The IAA synthesized and secreted by pathogens may act as a virulence factor during disease development. A spontaneous mutant of Pseudomonas fluorescens, HP72, produces only low amounts of IAA and has a weakened ability to colonize bentgrass root (Suzuki et al., 2003). Knockout of the IAA synthesis-related gene iaaM (Trp-2-monooxygenase) in Erwinia chrysanthemi reduces bacterial IAA production, diminishes pectate lyase production, and impairs local maceration of pathogenicity on the African violet Saintpaulia ionantha (Yang et al., 2007).

Although the exact role of pathogen-generated IAA in plant–pathogen interactions is still unclear, two models may provide an explanation. The first model describes how pathogen-generated IAA may have a direct virulence effect on plants by loosening the cell wall, opening stomata, and inhibiting SA-dependent defense signaling as discussed above (Chen et al., 2004, 2007; Ding et al., 2008; Domingo et al., 2009; Fu et al., 2011). The second model outlines how IAA secreted by the pathogen may evoke plant endogenous IAA biosynthesis resulting in amplification of the virulence effect caused by pathogenic IAA (Figure 2).

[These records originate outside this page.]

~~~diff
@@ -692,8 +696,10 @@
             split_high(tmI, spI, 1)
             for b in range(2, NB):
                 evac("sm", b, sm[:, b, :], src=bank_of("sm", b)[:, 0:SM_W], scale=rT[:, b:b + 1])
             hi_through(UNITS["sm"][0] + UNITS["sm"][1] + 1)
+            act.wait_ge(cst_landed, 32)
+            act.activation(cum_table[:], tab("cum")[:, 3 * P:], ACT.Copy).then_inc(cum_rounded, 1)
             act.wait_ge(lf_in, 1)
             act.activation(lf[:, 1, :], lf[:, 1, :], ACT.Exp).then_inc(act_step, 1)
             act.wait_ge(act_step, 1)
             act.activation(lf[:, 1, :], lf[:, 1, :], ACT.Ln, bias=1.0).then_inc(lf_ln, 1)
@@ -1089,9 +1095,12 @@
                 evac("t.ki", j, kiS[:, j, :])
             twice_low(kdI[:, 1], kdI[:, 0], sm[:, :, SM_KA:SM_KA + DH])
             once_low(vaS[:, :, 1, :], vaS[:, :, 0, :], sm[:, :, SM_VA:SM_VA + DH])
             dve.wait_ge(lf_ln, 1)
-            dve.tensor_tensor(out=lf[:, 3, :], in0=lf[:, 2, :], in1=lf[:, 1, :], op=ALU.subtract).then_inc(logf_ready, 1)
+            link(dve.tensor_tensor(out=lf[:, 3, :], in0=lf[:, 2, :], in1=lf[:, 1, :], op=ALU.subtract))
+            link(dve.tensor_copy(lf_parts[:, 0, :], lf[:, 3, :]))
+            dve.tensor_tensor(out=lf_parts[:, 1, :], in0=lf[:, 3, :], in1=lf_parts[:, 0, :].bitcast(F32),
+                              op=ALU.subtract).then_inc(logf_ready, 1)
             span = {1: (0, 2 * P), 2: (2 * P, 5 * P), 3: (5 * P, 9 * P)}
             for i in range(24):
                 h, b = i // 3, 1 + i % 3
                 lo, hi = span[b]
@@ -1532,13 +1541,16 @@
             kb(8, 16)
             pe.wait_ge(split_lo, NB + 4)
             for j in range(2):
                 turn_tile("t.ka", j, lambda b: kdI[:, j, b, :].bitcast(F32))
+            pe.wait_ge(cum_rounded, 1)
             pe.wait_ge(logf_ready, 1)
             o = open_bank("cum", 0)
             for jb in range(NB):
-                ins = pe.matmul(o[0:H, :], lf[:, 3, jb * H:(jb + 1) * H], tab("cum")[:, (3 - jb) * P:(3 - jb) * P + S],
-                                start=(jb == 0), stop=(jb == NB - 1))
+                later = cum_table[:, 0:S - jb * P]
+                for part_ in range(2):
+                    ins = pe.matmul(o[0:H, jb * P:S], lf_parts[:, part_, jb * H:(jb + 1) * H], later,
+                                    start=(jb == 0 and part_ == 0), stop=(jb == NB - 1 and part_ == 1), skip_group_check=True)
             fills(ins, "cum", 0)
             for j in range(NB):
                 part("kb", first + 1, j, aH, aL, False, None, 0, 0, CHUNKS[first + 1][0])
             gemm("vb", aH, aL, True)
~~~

Plants might perceive pathogenic IAA in the manner of auxin receptors such as TIR1. TIR1 bound with IAA facilitates the interaction of TIR1 and auxin-signaling repressor protein Aux/IAA, which leads to degradation of Aux/IAA and derepression of ARF-controlled auxin-regulated gene expression (Woodward and Bartel, 2005; Tan et al., 2007). A series of downstream events in the auxin-signaling pathway are activated (Woodward and Bartel, 2005) and may promote auxin biosynthesis in plants (Figure 2). This hypothesis is supported by the evidence that IAA or pathogen infection can induce plant IAA synthesis-related genes. Exogenous IAA can induce the expression of some paralogs of the YUCCA family, which is important for plant auxin biosynthesis in Arabidopsis, in the black cottonwood Populus trichocarpa (Figure 1; Zhao et al., 2001; Xia et al., 2009). Indole-3-acetaldehyde oxidase (AAO) and nitrilase (NIT) are two protein families involved in the two Trp-dependent pathways for IAA biosynthesis in plants, respectively (Woodward and Bartel, 2005). Some paralogs of AAO and NIT families are induced by exogenous IAA treatment in rice (Fu et al., 2011). The expression of an NIT gene is increased in Xcc-infected Arabidopsis (O’Donnell et al., 2003). AAO and NIT genes are markedly induced in susceptible rice plants after infection with M. oryzae, Xoc, or Xoo, which is accompanied by accumulation of IAA in the infected tissues (Ding et al., 2008; Fu et al., 2011). Furthermore, IG and camalexin accumulation is negatively and positively controlled by some members of ARFs, respectively (Robert-Seilaniantz et al., 2011), which endows the plant with greater susceptibility to biotrophic pathogens and more resistance to necrotrophic pathogens (Figure 2). However, both models may be active in one plant–pathogen interaction.

Plants and pathogens communicate with each other in a conversation through auxin. Further studies on the physiologic and pathogenetic effects of auxin, the bilateral performance of auxin to different kinds of pathogens, and the fine-tuned interplay between auxin signaling and secondary metabolism and other hormone signaling will lead to a better understanding of auxin signaling in plant–pathogen interactions. Besides these theoretical inquiries, manipulating auxin signaling to endow plants with enhanced disease resistance will attract increasing attention and be put into practice in the future.

The authors declare that the research was conducted in the absence of any commercial or financial relationships that could be construed as a potential conflict of interest.